Beberapa upaya menyelamatkan hutan desa di Nanga Lauk adalah patroli hutan, rehabilitasi hutan dan membentuk KUPS atau Kelompok Usaha Perhutanan Sosial di bawah LPHD  untuk ekonomi yang berkelanjutan di Nanga Lauk. KUPS yang dibentuk adalah KUPS Ikan, Karet, Rotan, Madu dan Ekowisata. Secara administratif pada tahun 2021 dari 785 orang ada 255 perempuan penerima manfaat program hutan desa ini.

Ibu-ibu tim ekowisata sedang membakar rotan muda untuk jamuan wisatawan.

Perempuan dan Kebijakan


Peran perempuan tidak hanya terbatas pada akses sumber daya alam tetapi akses dalam kebijakan yang berkelanjutan juga sangat penting.
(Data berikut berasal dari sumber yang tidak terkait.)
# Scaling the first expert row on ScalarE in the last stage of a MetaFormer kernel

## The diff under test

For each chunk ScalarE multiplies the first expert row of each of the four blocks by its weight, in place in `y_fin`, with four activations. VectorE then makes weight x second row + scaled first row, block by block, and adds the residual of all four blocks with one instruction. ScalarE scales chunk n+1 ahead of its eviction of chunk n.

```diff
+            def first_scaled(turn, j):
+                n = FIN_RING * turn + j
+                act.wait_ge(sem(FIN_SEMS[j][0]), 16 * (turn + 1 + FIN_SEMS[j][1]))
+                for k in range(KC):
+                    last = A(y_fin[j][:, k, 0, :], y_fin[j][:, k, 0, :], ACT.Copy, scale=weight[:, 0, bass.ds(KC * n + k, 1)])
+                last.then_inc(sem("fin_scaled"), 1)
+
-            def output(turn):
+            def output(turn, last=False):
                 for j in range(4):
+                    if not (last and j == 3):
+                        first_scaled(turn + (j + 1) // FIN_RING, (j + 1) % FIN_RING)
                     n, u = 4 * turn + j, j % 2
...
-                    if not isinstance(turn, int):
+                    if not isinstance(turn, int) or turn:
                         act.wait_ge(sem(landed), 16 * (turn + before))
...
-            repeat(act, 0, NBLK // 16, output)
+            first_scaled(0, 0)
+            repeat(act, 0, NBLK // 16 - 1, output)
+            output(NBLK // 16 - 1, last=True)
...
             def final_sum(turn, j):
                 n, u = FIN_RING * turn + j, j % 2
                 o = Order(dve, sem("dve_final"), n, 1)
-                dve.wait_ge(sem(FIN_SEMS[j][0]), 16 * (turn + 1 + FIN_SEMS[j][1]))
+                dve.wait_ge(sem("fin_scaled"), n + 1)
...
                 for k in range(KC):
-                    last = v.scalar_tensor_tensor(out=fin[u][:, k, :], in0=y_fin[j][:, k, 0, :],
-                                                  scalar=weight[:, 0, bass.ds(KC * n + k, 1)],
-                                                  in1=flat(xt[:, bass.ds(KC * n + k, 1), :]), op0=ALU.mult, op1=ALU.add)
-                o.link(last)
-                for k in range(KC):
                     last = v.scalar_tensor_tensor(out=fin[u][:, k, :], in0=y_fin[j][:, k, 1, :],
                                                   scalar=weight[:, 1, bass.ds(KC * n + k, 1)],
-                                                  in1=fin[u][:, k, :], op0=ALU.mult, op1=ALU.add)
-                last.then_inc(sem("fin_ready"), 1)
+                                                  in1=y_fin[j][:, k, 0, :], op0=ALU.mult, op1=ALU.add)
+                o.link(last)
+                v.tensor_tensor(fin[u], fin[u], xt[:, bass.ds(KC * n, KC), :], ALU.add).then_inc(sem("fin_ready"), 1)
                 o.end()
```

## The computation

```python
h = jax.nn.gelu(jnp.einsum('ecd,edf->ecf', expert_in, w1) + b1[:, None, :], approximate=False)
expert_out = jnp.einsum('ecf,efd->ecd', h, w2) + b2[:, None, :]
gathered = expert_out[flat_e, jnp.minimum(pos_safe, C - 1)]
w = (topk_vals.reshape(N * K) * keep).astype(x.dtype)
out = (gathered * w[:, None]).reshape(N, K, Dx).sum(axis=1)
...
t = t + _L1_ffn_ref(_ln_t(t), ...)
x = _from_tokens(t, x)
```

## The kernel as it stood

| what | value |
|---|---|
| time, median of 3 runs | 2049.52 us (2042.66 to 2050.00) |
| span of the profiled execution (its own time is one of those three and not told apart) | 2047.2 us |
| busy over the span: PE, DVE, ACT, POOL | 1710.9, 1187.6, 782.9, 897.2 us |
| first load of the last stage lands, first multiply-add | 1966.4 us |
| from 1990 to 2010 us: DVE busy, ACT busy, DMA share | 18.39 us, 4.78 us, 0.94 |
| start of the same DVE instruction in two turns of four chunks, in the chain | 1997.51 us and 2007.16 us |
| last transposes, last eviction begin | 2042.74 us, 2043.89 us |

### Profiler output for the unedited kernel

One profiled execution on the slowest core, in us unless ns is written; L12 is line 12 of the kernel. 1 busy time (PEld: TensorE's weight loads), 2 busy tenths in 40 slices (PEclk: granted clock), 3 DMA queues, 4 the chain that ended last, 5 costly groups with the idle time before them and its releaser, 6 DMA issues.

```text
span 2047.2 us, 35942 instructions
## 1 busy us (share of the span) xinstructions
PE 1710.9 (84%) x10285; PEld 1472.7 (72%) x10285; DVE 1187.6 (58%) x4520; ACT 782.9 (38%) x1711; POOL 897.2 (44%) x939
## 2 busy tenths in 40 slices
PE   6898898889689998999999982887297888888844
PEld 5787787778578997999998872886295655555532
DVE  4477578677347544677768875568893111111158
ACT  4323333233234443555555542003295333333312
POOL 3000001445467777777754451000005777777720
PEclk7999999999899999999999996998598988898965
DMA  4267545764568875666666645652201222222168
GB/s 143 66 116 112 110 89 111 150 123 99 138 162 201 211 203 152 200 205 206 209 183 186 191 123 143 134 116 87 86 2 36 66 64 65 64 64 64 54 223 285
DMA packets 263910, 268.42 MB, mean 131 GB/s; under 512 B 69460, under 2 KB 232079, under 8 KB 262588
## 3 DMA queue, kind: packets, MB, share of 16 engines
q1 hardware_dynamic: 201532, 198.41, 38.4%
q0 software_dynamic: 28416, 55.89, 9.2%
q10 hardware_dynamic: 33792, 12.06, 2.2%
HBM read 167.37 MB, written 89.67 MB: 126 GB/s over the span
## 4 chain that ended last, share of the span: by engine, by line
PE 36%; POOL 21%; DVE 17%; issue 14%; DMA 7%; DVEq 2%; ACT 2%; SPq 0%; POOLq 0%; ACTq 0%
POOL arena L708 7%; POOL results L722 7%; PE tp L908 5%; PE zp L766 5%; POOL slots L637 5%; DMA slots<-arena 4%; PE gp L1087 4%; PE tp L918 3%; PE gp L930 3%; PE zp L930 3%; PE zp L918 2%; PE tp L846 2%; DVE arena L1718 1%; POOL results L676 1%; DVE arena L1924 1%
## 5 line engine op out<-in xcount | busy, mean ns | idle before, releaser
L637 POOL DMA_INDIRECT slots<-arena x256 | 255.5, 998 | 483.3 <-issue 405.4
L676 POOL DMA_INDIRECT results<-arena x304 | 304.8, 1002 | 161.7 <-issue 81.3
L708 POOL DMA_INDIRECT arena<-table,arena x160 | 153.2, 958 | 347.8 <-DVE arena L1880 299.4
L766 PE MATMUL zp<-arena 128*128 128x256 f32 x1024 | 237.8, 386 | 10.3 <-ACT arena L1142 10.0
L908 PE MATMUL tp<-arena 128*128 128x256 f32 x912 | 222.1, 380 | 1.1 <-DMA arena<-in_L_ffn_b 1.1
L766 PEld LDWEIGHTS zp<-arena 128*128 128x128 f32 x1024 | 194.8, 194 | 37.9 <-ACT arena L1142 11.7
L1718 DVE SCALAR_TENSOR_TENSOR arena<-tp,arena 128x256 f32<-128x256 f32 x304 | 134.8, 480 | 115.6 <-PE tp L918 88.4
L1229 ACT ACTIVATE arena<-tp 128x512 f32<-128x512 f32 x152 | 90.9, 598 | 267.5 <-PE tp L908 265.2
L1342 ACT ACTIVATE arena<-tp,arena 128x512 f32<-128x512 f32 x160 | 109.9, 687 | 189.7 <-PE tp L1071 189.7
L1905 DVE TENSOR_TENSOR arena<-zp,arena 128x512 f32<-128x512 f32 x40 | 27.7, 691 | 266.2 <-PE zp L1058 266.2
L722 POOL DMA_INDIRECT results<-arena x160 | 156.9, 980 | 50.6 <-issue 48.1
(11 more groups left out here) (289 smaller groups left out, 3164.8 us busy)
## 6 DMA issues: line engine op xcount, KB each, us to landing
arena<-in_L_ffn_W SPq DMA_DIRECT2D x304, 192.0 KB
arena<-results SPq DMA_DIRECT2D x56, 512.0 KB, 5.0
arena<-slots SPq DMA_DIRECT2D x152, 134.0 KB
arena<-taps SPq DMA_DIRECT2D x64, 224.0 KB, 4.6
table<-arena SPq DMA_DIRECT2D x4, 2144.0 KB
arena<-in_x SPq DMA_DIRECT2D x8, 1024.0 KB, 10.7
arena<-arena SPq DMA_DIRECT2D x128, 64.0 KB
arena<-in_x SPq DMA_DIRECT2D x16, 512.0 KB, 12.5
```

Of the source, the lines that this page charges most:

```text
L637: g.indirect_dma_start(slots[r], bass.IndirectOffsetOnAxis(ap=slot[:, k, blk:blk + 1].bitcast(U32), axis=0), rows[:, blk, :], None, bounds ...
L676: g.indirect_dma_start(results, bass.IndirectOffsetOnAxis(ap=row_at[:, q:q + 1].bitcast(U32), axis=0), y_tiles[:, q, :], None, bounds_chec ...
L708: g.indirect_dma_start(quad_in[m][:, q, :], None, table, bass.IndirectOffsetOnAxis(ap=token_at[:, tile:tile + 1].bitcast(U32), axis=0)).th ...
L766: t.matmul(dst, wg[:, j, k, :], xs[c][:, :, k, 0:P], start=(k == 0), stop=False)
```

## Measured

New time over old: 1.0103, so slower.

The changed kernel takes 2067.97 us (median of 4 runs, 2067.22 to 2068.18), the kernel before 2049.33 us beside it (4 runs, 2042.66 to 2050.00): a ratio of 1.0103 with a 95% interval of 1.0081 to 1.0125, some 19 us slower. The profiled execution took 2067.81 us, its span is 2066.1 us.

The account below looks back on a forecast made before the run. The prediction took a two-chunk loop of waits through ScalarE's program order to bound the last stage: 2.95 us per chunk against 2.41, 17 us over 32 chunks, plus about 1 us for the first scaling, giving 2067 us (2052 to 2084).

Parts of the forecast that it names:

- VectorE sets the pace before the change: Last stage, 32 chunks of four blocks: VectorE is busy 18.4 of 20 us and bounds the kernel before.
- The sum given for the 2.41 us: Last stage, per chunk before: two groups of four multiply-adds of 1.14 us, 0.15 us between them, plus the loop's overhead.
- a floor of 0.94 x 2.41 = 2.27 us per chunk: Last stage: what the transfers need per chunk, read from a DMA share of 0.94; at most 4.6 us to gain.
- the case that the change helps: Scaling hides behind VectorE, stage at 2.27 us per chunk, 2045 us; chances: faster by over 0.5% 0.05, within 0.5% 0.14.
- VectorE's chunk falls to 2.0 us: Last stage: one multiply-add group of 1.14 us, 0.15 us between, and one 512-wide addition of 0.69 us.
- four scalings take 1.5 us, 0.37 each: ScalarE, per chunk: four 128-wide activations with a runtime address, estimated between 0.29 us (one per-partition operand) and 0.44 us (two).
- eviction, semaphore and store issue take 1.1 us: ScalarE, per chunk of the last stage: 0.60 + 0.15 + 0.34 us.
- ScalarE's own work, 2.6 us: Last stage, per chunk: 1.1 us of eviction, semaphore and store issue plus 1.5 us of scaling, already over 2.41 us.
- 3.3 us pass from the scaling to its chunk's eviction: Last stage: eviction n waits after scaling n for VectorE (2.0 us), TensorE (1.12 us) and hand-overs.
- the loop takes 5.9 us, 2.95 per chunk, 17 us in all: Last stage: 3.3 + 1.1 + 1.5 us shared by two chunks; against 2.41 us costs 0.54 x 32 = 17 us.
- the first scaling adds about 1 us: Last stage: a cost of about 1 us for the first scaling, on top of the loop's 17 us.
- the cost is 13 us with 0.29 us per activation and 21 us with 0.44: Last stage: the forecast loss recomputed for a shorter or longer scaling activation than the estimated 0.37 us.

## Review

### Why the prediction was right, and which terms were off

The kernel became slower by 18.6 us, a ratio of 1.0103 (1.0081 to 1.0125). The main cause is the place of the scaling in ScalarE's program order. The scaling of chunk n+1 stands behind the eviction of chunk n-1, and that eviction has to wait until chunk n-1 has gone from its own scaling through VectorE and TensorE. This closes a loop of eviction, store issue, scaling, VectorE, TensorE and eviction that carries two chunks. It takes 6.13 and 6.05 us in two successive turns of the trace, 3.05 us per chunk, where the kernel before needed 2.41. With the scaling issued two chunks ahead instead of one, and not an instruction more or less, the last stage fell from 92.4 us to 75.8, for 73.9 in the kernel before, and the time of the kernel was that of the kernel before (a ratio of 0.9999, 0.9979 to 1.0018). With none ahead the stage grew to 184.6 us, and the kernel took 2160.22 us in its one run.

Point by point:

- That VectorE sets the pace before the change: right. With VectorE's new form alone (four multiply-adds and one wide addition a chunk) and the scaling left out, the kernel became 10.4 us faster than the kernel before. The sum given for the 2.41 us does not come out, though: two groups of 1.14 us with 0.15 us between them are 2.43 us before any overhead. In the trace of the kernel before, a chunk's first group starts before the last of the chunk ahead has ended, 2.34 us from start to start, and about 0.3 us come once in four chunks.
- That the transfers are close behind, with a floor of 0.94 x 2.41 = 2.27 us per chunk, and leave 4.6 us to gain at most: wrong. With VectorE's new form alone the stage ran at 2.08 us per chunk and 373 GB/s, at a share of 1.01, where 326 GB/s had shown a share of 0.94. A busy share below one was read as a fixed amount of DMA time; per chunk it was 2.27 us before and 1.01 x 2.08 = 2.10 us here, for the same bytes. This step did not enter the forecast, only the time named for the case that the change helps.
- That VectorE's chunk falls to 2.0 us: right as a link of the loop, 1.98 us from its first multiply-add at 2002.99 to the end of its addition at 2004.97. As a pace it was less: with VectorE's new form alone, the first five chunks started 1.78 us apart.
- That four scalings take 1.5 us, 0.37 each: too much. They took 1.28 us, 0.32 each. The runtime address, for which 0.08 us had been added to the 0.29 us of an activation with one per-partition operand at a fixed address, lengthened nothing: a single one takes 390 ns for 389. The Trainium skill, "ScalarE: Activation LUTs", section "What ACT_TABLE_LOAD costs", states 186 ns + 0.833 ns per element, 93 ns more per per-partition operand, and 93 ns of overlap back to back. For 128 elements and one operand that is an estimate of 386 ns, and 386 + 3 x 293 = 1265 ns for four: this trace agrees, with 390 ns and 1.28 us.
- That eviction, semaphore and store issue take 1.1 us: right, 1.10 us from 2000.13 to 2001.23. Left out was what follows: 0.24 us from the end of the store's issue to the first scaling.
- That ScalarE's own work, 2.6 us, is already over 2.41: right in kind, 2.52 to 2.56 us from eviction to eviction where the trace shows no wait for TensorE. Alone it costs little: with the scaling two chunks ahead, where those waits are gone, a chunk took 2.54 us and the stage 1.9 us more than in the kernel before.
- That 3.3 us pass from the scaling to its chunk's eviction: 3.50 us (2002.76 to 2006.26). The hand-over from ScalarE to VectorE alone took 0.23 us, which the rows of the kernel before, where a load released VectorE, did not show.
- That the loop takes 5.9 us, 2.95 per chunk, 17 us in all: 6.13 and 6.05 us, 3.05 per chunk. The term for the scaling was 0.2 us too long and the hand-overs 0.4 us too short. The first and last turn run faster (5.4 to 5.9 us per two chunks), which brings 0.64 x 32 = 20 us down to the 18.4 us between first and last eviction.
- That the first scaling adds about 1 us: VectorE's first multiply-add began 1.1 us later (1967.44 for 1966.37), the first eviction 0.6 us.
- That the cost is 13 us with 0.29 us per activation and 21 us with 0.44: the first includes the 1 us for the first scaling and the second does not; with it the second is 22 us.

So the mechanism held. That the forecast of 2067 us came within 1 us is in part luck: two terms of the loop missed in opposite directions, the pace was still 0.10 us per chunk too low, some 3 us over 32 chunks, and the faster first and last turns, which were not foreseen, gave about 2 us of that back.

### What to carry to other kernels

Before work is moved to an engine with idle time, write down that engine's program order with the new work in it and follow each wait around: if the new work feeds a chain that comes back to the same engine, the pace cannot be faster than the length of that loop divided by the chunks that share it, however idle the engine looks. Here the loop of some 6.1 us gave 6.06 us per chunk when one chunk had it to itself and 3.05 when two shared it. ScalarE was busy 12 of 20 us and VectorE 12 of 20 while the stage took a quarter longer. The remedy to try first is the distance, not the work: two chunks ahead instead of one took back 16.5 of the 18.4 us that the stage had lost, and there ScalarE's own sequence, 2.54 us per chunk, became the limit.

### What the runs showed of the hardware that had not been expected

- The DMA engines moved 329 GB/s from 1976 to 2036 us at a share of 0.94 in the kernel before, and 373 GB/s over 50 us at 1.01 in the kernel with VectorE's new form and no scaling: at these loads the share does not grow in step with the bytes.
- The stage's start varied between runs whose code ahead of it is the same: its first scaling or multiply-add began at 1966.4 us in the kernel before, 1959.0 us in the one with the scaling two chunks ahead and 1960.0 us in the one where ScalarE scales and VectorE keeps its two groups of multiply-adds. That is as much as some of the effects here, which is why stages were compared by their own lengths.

Dalam sebuah penelitian di 130 negara, ditemukan bahwa ketika perempuan berada di posisi pemerintahan, mereka lebih mungkin untuk menandatangani perjanjian yang mengambil tindakan melawan perubahan iklim.


Penyerahan SK pengurus lama kepada pengurus baru LPHD

Perempuan memainkan peran penting dalam komunitas, dan suara perempuan harus didengar untuk aksi iklim. Untuk memiliki masa depan yang tangguh, untuk perkembangan komunitas, perempuan harus duduk di meja.

Kepengurusan LPHD di Nanga Lauk sejak diresmikan pada 2017 didominasi oleh laki-laki dan orangtua. Ketua LPHD 2022 yang baru telah dipilih melalui pemungutan suara pada bulan Maret 2022, kini LPHD yang baru dipegang oleh seorang perempuan muda lulusan Kehutanan Universitas Tanjungpura. Tidak hanya itu, posisi akuntan dan sekretaris juga dijabat oleh perempuan Lija Sari dan Sariatun. Semua orang di desa berharap dengan kepemimpinan anak muda akan ada perubahan yang signifikan.

Senin, 18 Juli 2022, serah terima jabatan pengurus LPHD yang baru bertempat di kantor desa Nanga Lauk. Ketua LPHD yang baru, Hariska, mengatakan sebagai perempuan, ia sangat senang mendapat kesempatan menjadi ketua LPHD dan berharap desa Nanga Lauk bisa melestarikan hutan desa dan berkembang lebih maju.